With root = webdav and authenticated principal 42, the effective WebDAV root becomes webdav/42.

Create Your Policy

The package registers its own reference policy by default. If you want application-specific rules, register your own policy for PathResourceDto:

use App\Policies\PathPolicy;
use Illuminate\Support\Facades\Gate;
use N3XT0R\LaravelWebdavServer\DTO\Auth\PathResourceDto;

public function boot(): void
{
    Gate::policy(PathResourceDto::class, PathPolicy::class);
}

namespace App\Policies;

use Illuminate\Contracts\Auth\Authenticatable;
use N3XT0R\LaravelWebdavServer\DTO\Auth\PathResourceDto;

final class PathPolicy
{
    public function read(Authenticatable $user, PathResourceDto $resource): bool
    {
        return $this->isUserPath($user, $resource);
    }

    public function write(Authenticatable $user, PathResourceDto $resource): bool
    {
        return $this->isUserPath($user, $resource);
    }

    public function delete(Authenticatable $user, PathResourceDto $resource): bool
    {
        return $this->isUserPath($user, $resource);
    }

    public function createDirectory(Authenticatable $user, PathResourceDto $resource): bool
    {
        return $this->isUserPath($user, $resource);
    }

    public function createFile(Authenticatable $user, PathResourceDto $resource): bool
    {
        return $this->isUserPath($user, $resource);
    }

    private function isUserPath(Authenticatable $user, PathResourceDto $resource): bool
    {
        return str_starts_with($resource->path, 'webdav/'.$user->getAuthIdentifier().'/')
            || $resource->path === 'webdav/'.$user->getAuthIdentifier();
    }
}

Authentication

The package uses independent Basic Auth, not Laravel's auth() middleware.

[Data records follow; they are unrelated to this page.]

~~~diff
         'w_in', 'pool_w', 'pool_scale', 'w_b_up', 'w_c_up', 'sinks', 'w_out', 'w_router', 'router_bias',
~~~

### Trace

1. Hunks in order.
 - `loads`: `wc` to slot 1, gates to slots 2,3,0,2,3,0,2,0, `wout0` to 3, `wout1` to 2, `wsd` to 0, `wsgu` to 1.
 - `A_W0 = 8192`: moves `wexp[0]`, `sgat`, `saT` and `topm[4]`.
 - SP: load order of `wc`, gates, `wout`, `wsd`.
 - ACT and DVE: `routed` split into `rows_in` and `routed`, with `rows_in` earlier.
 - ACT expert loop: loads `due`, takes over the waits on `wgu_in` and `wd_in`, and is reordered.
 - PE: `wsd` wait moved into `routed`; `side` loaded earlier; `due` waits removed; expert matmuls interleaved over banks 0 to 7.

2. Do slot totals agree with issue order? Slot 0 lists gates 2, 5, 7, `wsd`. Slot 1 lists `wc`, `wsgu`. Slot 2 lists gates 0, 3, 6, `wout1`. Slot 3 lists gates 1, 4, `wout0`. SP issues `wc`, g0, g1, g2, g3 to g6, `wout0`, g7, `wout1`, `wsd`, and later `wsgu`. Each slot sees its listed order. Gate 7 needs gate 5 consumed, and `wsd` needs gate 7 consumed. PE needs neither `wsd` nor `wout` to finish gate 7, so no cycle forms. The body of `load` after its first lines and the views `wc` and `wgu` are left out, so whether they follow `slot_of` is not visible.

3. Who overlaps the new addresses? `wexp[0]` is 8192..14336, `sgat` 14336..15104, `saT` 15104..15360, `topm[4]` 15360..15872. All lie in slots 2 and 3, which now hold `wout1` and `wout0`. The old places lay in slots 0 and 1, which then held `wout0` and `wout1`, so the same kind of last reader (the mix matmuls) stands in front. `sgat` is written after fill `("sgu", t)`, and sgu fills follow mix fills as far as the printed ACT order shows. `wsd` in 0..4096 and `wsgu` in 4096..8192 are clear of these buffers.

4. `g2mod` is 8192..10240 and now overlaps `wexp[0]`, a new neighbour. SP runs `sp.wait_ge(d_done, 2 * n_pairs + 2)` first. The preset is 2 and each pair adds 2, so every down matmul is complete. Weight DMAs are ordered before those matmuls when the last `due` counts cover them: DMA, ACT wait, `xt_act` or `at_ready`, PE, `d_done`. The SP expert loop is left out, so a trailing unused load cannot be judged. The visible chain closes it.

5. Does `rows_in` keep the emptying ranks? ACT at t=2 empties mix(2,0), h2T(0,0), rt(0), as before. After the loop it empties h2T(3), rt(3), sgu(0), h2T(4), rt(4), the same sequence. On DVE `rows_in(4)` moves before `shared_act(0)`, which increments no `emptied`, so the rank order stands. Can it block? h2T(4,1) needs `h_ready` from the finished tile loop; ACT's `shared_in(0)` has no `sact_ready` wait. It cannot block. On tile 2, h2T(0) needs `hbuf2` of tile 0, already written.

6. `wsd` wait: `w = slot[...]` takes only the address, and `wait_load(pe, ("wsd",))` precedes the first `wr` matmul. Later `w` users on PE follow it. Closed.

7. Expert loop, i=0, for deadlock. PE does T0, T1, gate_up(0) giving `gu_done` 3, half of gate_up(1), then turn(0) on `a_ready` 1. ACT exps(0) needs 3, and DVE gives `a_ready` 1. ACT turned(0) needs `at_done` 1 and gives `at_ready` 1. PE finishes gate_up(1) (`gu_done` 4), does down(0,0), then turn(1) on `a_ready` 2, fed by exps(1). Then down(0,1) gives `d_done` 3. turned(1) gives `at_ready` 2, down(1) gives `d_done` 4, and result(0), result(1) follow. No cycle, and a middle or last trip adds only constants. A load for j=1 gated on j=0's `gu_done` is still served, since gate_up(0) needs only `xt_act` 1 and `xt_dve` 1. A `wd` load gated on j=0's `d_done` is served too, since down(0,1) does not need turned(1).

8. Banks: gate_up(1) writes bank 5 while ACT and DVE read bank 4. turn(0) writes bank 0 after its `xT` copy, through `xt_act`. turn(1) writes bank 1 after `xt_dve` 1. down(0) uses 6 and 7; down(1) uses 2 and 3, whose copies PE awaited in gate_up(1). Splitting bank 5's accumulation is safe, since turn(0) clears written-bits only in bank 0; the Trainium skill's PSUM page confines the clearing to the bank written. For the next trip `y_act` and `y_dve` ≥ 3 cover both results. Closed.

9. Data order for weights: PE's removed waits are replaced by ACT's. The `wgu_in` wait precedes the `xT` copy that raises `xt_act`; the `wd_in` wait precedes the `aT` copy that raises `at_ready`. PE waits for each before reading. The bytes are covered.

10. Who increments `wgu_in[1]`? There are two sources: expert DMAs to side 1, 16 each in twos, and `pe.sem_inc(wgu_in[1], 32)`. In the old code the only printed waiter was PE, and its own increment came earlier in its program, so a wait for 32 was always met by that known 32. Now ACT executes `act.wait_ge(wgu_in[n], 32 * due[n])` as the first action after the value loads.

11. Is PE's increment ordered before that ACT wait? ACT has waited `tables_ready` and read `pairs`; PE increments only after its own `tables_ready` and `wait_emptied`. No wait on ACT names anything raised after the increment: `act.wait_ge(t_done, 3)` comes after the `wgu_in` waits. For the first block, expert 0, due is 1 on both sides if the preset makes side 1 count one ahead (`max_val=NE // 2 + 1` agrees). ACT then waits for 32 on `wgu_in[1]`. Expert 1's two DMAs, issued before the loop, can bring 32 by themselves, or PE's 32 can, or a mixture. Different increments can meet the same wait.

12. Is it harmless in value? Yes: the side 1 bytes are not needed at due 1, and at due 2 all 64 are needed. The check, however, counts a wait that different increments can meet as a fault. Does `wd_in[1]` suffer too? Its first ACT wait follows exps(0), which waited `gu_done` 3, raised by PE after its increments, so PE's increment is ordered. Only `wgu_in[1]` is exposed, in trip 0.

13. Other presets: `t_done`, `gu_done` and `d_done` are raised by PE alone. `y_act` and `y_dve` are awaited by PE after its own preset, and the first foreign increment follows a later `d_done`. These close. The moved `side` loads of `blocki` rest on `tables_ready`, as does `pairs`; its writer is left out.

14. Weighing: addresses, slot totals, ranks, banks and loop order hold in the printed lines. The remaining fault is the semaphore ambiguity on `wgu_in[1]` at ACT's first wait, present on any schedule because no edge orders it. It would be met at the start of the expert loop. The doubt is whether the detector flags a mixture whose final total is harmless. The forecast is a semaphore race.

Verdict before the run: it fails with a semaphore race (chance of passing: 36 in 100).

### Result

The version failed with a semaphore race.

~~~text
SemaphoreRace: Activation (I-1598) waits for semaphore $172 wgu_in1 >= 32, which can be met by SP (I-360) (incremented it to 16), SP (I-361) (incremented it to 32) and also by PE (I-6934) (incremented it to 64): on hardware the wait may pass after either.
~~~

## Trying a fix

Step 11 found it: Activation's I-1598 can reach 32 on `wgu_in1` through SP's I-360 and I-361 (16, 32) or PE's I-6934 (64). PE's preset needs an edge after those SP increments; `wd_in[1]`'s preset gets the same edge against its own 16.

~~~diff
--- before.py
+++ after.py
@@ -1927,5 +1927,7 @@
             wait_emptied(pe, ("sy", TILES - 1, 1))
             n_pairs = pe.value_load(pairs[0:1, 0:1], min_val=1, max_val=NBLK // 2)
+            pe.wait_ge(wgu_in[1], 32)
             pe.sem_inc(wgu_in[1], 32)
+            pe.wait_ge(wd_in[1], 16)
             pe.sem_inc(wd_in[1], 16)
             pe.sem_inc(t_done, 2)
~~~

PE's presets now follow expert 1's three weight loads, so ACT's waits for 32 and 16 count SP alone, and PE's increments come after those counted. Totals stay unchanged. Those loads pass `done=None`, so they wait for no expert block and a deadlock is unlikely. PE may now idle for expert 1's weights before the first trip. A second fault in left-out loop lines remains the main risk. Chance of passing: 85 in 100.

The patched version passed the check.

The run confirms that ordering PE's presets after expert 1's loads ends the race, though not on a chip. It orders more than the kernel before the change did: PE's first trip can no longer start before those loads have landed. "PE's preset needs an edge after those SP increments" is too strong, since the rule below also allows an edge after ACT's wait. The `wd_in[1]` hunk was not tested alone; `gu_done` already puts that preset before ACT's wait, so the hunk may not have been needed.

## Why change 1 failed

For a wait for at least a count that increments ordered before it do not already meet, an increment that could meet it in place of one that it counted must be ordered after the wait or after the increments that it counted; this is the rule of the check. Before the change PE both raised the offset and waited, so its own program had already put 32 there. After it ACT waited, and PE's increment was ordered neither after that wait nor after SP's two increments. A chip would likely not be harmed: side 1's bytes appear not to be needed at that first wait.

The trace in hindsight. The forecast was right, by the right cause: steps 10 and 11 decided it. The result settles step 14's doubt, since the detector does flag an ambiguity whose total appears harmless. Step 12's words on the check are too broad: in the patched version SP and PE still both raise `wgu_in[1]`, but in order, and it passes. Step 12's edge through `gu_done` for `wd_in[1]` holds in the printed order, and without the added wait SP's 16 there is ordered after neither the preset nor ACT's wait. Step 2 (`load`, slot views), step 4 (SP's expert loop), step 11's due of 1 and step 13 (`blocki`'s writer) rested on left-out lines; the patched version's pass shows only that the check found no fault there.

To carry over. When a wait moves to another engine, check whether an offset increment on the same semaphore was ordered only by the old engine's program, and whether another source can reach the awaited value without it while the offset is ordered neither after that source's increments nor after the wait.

  • credentials are validated against the configured account model
  • username and password columns are configurable
  • successful authentication resolves a WebDavPrincipalValueObject
  • invalid credentials are surfaced as package auth exceptions
  • if logging is enabled, authentication outcomes are logged at info
  • debug logging traces credential extraction and principal resolution without logging secrets

Access From Clients

macOS:   webdav://your-domain.test/webdav/default
Linux:   dav://your-domain.test/webdav/default
Windows: \\your-domain.test\webdav

Use the username and password from your configured WebDAV account records.